=== Task instructions ===
Give every line of the listing word for word, beginning at the first and including the line with "wait(act, s_up, t.no" as the last.

=== Data under study ===
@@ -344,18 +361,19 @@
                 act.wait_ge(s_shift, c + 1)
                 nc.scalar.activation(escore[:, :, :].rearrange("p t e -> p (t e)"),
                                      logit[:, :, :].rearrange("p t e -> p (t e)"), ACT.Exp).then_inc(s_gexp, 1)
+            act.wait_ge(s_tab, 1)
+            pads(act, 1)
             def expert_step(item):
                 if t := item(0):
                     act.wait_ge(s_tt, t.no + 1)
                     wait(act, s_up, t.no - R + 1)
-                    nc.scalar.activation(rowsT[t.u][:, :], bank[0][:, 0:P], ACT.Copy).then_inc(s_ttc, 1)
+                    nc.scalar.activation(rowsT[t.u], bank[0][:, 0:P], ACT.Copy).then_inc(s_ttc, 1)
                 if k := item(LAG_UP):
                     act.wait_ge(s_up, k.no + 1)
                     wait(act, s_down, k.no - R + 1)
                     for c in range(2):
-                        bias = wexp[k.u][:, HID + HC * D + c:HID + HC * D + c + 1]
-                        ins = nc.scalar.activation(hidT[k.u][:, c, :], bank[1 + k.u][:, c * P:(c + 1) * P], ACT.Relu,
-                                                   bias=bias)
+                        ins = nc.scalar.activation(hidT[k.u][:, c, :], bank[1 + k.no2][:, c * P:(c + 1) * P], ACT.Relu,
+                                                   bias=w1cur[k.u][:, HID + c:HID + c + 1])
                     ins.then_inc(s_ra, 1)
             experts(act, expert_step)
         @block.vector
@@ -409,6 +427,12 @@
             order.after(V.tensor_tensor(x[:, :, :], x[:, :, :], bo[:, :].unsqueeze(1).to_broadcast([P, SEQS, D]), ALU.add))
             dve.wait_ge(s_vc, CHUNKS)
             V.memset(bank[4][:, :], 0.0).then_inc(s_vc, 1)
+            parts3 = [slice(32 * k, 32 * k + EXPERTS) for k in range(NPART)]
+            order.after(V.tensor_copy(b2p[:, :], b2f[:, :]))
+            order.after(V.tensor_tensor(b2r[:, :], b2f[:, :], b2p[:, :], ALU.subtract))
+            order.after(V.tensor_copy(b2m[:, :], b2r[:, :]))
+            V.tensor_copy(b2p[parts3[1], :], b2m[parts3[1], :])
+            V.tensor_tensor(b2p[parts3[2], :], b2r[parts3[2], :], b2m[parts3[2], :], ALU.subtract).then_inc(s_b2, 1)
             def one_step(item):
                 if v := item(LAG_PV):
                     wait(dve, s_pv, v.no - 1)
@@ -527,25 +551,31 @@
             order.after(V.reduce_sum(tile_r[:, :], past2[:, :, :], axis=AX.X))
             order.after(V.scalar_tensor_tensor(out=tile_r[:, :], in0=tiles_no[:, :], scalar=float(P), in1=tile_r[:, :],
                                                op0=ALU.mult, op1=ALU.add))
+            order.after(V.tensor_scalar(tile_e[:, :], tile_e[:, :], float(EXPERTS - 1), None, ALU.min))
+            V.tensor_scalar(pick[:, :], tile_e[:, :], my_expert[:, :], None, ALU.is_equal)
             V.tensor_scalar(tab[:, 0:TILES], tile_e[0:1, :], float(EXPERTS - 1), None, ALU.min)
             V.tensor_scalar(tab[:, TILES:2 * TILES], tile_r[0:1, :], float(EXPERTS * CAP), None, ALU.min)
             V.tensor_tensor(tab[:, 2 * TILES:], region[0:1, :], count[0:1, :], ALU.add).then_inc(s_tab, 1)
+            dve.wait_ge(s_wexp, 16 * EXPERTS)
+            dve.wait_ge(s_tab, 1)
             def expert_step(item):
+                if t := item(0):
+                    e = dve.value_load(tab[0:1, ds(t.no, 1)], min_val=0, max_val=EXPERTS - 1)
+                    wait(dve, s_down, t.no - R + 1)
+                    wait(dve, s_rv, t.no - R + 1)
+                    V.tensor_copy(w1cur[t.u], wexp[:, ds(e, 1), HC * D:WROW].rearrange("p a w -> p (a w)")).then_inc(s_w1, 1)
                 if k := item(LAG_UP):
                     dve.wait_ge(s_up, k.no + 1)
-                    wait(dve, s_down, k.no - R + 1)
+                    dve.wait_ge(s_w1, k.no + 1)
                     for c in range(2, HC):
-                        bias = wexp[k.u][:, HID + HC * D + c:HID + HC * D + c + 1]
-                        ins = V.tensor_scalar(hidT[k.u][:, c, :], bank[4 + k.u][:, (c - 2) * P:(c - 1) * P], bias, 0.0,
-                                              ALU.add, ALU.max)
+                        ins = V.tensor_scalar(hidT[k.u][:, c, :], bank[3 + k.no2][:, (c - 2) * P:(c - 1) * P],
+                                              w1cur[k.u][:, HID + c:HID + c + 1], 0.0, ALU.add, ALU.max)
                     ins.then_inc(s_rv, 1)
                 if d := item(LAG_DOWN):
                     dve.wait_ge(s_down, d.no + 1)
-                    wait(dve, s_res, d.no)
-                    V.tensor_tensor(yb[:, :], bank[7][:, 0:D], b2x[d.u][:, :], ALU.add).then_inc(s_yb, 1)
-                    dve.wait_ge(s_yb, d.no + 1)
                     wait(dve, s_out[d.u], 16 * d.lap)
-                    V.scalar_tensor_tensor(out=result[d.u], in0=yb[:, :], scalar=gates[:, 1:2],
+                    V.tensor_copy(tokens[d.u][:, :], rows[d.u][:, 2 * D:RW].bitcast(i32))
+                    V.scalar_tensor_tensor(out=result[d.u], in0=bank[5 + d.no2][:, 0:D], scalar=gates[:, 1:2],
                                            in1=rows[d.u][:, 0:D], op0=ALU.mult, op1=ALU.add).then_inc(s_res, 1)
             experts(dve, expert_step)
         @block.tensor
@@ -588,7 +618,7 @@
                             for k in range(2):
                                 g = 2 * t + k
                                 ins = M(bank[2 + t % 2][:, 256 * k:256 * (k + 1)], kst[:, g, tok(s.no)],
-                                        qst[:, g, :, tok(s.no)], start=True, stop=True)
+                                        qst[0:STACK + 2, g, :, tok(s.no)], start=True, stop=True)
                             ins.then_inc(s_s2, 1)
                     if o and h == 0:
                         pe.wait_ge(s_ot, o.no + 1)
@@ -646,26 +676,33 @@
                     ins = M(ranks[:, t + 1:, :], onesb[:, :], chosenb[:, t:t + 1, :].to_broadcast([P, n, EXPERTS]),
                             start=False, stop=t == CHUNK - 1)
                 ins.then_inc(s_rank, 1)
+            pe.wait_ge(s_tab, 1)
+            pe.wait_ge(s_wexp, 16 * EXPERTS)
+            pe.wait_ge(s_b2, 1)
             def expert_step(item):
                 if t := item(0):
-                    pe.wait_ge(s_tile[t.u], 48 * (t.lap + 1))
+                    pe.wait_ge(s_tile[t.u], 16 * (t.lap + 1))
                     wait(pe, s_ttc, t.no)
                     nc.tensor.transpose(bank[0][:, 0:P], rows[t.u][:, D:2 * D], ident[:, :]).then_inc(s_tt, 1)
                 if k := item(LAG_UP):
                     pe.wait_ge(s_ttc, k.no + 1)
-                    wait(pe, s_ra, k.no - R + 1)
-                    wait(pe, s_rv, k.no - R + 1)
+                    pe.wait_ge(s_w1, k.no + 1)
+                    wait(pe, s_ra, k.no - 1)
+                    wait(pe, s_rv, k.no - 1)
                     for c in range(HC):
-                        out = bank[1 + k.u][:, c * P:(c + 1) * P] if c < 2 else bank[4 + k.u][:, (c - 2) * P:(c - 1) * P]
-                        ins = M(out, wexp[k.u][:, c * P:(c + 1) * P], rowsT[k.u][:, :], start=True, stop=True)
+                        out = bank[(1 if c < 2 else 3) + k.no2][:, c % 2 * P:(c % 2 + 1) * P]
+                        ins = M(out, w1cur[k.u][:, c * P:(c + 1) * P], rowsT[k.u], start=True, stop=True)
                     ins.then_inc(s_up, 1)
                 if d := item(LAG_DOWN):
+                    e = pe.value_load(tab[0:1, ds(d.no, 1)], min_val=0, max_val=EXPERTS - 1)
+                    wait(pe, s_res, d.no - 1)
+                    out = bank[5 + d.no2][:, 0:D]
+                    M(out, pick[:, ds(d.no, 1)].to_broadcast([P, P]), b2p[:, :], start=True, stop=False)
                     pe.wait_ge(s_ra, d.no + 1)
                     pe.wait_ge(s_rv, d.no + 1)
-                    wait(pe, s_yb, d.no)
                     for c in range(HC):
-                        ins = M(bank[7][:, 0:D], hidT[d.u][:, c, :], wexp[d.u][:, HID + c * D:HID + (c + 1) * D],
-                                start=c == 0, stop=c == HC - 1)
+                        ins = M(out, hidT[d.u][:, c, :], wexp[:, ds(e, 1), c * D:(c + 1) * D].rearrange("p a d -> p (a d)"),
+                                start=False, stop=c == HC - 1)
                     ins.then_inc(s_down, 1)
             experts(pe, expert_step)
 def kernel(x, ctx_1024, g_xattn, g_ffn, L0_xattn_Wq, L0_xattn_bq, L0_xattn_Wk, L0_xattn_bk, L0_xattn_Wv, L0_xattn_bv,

=== Solved exercise ===
@@ -344,18 +361,19 @@
                 act.wait_ge(s_shift, c + 1)
                 nc.scalar.activation(escore[:, :, :].rearrange("p t e -> p (t e)"),
                                      logit[:, :, :].rearrange("p t e -> p (t e)"), ACT.Exp).then_inc(s_gexp, 1)
+            act.wait_ge(s_tab, 1)
+            pads(act, 1)
             def expert_step(item):
                 if t := item(0):
                     act.wait_ge(s_tt, t.no + 1)
                     wait(act, s_up, t.no - R + 1)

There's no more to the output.